In the Problems from the Book by Titu Andreescu, there is a proof of Example 9 on page 494 with the following:
Example 9. Let $f$ be a monic polynomial with integer coefficients and let $p$ be a prime number. If $f$ is irreducible in $\mathbb{Z}[x]$ and $\sqrt[p]{(-1)^{\deg f}f(0)}$ is irrational, then $f(X^p)$ is also irreducible in $\mathbb{Z}[x]$.
Solution. Consider $\alpha$ a complex zero of $f$ and let $n=\deg f$ and $g(X)=X^p$ and $h=g-\alpha$. Using previous results, it suffices to prove that $h$ is irreducible in $\mathbb{Q}[\alpha][X]$. Because $\mathbb{Q}[\alpha]$ is a subfield of $\mathbb{C}$, it suffices to prove that $\alpha$ is not the $p-th$ power of an element of $\mathbb{Q}[\alpha]$. Suppose there is $u\in \mathbb{Q}[x]$ of degree at most $n-1$ such that $\alpha=u^p(\alpha)$ . Let $\alpha_1, \alpha_2, \dots, \alpha_n$ be the zeroes of $f$. Because $f$ is irreducible and $\alpha$ is one of its zeroes, $f$ is the minimal polynomial of $\alpha$, so $f$ must divide $u^p(X)-X$. Therefore $\alpha_1\cdot\alpha_2\cdots\alpha_n=(u(\alpha_1)\cdot u(\alpha_2)\cdots u(\alpha_n))^p.$ Finally, using the fundamental theorem of symmetric polynomials, $u(\alpha_1)\cdot u(\alpha_2)\cdots u(\alpha_n)$ is rational. But $\alpha_1\cdot \alpha_2\cdots \alpha_n=(-1)^nf(0)$, implies $\sqrt[p]{(-1)^nf(0)} \in \mathbb{Q}$, a contradiction.

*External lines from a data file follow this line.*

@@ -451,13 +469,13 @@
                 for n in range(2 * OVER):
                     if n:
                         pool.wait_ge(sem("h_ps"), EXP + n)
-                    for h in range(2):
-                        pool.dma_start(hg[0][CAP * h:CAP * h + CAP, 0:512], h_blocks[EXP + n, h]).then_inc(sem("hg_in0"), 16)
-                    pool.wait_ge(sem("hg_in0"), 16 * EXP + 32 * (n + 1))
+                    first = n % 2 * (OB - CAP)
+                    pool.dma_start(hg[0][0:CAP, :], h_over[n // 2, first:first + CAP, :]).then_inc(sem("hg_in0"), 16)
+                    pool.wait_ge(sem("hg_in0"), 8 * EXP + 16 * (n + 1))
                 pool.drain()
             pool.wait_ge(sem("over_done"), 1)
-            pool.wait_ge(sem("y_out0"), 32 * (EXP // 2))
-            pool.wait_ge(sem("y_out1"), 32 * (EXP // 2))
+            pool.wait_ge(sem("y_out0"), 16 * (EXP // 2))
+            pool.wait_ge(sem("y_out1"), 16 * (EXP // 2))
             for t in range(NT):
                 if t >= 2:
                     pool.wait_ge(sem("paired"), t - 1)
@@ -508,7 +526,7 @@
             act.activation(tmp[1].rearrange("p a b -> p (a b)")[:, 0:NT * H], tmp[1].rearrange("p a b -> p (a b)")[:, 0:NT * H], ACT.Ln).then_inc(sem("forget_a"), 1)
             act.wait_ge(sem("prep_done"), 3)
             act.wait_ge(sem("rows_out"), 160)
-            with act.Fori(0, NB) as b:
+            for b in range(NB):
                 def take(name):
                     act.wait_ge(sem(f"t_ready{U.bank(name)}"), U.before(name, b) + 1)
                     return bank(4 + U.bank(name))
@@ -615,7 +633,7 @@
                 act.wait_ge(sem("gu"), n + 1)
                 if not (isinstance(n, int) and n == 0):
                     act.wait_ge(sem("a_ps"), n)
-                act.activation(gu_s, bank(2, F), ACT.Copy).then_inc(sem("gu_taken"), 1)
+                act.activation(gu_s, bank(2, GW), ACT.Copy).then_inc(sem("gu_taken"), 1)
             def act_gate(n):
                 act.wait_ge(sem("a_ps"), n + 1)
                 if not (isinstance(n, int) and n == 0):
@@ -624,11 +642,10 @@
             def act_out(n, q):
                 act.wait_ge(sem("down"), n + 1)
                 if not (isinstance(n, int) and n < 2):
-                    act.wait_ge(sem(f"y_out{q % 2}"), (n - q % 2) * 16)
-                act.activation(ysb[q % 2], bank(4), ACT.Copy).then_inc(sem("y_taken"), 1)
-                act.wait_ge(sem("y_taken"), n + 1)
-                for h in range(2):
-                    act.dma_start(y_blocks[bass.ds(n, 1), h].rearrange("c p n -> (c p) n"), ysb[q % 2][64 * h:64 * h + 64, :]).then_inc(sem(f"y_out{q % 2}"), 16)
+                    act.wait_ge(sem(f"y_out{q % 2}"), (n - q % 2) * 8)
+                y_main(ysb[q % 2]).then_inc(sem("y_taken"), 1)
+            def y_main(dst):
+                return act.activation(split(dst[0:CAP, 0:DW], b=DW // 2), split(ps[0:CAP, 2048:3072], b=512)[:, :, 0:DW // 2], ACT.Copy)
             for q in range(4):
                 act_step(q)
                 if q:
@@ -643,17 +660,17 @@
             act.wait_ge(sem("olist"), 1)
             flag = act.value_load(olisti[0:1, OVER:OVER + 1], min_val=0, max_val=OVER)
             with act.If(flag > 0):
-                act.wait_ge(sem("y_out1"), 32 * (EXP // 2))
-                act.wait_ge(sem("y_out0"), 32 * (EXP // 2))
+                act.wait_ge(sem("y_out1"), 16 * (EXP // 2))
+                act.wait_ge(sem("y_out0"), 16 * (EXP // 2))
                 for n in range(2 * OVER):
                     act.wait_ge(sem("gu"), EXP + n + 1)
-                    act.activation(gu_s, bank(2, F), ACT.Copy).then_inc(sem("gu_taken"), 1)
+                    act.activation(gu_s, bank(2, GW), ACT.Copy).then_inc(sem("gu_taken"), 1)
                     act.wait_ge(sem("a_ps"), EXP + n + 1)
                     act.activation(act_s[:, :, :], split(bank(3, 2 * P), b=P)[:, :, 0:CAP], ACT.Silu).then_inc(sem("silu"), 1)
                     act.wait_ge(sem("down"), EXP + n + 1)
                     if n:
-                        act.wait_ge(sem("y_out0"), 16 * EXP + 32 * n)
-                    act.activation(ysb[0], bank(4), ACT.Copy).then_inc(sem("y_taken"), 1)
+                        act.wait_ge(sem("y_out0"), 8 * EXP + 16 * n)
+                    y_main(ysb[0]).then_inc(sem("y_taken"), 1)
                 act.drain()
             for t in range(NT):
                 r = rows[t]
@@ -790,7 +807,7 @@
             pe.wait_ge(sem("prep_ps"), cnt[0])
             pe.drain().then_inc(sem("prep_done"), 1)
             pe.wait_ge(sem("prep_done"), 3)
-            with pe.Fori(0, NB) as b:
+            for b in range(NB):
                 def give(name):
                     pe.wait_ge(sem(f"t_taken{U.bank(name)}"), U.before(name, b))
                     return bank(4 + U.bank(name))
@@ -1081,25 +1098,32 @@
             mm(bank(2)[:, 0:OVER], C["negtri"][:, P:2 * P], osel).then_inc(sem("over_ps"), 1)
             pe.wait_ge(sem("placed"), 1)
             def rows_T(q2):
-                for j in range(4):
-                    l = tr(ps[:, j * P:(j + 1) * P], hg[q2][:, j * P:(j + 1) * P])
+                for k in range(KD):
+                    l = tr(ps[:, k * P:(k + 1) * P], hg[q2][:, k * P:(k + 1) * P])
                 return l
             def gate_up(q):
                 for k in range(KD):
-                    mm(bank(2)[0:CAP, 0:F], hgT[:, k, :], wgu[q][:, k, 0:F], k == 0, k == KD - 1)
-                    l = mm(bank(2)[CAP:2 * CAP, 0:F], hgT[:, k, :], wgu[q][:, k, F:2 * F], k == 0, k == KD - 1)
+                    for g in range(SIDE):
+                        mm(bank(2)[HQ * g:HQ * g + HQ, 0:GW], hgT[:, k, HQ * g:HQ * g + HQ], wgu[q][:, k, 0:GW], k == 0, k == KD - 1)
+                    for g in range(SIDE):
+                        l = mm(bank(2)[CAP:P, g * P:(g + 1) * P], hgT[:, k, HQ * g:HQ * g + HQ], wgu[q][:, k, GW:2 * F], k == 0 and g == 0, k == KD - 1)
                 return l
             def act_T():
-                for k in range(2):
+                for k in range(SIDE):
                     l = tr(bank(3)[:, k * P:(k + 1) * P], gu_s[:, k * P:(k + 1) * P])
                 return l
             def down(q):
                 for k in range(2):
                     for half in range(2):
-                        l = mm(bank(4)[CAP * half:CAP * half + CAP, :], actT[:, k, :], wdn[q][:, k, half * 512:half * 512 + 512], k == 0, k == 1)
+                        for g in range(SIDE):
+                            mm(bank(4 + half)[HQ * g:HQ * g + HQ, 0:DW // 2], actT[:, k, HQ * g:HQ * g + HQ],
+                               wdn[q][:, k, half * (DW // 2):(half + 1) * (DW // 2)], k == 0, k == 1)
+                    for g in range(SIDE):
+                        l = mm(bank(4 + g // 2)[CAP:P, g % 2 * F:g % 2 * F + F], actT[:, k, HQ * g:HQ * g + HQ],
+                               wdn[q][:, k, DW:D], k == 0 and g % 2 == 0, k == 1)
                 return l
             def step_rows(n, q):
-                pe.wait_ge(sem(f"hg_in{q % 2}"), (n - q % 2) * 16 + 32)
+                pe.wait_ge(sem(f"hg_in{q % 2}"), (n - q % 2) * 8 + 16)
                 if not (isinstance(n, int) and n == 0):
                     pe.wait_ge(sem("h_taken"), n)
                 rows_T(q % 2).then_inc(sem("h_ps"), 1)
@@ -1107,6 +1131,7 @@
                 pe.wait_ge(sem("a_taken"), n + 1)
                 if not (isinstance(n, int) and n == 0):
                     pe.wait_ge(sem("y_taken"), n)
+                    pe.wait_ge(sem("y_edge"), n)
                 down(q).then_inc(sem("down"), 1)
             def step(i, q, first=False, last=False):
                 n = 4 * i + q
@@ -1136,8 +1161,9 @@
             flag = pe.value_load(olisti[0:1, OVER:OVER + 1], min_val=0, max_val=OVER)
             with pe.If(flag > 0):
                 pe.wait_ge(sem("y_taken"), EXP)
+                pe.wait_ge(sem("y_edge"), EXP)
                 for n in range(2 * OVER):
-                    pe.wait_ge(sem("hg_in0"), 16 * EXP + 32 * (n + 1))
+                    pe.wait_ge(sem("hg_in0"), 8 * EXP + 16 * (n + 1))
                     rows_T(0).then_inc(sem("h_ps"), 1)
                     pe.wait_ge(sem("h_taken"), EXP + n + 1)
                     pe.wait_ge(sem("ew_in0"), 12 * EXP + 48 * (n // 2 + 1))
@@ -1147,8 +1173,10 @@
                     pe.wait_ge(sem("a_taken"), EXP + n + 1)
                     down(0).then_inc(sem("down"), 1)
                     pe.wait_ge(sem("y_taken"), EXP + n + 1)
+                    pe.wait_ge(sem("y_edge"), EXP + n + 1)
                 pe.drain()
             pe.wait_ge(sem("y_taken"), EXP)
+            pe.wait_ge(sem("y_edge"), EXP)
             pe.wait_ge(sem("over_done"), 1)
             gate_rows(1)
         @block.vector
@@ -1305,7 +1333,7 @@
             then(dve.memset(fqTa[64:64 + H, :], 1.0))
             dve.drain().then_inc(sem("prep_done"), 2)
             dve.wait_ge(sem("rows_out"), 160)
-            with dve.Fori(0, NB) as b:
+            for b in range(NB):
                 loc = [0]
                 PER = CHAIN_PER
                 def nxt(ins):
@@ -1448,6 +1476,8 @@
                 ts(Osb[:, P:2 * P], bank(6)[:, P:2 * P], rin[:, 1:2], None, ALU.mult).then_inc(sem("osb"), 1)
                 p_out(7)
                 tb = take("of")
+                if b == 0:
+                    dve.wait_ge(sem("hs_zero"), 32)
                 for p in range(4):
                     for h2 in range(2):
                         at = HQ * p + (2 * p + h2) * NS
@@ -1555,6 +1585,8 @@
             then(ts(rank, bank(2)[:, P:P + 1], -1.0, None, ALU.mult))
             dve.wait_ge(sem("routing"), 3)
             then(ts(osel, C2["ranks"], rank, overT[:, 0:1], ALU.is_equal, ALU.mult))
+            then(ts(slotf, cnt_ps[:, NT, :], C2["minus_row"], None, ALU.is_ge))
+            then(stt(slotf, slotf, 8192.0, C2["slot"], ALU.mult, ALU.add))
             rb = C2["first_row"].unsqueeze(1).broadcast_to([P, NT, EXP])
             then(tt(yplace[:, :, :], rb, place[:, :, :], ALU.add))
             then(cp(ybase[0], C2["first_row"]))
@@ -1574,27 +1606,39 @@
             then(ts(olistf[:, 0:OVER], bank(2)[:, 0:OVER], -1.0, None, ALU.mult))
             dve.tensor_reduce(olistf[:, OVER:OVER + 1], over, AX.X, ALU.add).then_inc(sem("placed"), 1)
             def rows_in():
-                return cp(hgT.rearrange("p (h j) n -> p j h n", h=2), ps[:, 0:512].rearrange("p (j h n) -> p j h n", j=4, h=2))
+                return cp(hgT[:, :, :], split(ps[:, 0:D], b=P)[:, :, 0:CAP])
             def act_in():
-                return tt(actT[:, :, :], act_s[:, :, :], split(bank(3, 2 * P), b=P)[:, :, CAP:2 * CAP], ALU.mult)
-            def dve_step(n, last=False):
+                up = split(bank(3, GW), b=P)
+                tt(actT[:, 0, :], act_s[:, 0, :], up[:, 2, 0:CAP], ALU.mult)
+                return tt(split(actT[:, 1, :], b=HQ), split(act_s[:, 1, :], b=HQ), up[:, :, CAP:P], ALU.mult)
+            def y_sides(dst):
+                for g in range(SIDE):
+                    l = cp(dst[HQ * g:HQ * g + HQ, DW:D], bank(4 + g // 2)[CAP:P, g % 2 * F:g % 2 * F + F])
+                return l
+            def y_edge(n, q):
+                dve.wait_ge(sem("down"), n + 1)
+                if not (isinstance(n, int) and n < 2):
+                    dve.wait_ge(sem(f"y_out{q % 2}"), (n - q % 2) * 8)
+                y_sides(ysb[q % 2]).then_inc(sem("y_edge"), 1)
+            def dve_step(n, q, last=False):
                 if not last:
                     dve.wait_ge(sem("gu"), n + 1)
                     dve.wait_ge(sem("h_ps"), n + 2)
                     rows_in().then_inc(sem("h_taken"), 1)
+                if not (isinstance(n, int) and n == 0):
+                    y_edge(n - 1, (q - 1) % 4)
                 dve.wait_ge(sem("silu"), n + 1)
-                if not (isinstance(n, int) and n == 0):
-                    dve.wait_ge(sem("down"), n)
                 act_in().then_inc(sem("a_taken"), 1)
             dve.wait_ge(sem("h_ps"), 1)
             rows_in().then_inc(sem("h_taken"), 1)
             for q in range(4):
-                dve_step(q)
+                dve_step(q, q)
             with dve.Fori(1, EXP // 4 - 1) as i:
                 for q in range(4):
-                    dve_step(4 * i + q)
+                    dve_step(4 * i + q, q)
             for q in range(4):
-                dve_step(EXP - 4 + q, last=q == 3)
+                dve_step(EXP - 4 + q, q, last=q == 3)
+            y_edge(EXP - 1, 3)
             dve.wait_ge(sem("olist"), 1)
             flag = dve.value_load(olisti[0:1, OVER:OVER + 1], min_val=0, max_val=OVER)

My question is how does the fundamental theorem of symmetric polynomials imply that $u(\alpha_1)\cdot u(\alpha_2)\cdots u(\alpha_n)$ is rational?

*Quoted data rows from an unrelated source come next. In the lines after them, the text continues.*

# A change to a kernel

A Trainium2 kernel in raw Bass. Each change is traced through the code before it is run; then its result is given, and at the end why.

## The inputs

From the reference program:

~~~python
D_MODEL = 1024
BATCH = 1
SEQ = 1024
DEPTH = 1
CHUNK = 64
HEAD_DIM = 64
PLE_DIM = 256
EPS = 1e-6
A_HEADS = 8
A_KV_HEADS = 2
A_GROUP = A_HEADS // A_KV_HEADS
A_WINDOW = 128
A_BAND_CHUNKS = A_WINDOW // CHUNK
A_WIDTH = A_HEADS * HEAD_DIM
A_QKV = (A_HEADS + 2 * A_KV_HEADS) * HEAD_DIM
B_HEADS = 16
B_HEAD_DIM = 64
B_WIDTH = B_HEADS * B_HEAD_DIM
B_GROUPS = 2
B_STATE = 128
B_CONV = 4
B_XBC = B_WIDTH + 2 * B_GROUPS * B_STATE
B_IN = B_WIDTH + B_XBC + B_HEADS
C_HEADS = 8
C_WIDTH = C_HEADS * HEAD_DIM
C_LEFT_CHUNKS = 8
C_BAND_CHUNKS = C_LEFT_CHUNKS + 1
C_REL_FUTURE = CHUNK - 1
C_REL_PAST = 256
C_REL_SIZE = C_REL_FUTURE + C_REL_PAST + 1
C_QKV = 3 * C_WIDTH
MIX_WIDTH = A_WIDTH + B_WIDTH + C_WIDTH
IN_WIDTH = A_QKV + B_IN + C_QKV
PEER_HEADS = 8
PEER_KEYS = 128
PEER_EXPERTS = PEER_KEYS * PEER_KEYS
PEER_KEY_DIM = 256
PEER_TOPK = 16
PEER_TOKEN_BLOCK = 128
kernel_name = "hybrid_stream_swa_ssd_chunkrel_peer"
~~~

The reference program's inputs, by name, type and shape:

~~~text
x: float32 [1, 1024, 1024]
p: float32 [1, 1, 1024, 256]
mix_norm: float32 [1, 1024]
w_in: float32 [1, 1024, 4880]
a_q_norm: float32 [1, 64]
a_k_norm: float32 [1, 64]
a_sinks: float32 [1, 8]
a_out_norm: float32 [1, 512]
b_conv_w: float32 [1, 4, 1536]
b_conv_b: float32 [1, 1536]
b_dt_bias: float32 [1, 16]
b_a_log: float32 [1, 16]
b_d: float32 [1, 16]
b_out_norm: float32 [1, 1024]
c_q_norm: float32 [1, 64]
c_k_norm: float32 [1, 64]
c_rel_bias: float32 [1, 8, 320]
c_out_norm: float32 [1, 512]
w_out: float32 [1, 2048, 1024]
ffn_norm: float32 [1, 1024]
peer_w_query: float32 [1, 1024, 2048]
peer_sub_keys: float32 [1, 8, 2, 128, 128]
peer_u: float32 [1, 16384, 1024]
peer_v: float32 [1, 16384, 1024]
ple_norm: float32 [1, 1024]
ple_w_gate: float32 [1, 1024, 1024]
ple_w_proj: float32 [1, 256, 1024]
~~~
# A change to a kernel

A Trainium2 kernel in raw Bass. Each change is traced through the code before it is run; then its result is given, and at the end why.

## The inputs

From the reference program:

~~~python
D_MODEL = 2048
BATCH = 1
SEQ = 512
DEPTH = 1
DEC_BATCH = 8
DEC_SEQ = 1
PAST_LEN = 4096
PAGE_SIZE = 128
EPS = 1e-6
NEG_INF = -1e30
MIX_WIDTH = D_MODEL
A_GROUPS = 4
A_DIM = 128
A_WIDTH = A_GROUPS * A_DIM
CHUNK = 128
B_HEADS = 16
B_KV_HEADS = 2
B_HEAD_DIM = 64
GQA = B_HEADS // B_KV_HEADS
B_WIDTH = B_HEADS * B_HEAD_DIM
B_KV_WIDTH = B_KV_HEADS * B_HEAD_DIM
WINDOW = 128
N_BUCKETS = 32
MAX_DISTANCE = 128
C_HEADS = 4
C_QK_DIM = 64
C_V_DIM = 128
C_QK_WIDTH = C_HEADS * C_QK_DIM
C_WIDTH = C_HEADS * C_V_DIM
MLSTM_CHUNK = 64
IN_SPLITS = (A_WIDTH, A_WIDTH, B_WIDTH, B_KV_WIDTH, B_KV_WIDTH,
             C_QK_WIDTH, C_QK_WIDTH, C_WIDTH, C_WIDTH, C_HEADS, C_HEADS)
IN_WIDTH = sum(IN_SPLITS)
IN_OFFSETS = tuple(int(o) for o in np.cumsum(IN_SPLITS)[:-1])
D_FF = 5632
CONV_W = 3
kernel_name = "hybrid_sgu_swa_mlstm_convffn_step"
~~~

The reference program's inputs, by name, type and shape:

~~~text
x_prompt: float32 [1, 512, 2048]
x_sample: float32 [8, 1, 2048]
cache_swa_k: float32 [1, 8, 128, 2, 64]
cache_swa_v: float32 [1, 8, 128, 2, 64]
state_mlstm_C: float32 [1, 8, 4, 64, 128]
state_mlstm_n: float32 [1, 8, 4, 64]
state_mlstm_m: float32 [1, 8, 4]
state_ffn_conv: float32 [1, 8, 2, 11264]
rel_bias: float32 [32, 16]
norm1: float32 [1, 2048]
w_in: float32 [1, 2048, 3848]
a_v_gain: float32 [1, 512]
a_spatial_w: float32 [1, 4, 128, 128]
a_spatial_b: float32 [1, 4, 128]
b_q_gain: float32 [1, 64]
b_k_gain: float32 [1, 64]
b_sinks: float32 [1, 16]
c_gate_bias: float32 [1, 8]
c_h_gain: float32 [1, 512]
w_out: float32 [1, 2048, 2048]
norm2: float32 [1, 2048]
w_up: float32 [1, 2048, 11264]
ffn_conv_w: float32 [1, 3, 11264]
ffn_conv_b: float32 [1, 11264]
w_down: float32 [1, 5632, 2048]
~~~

The theorem says that any symmetrical polynomial can be uniquely expressed as a polynomial in elementary symmetric polynomials (one formulation is here The Fundamental Theorem of Symmetric Polynomials), but how does that apply in this case and leads to rationality?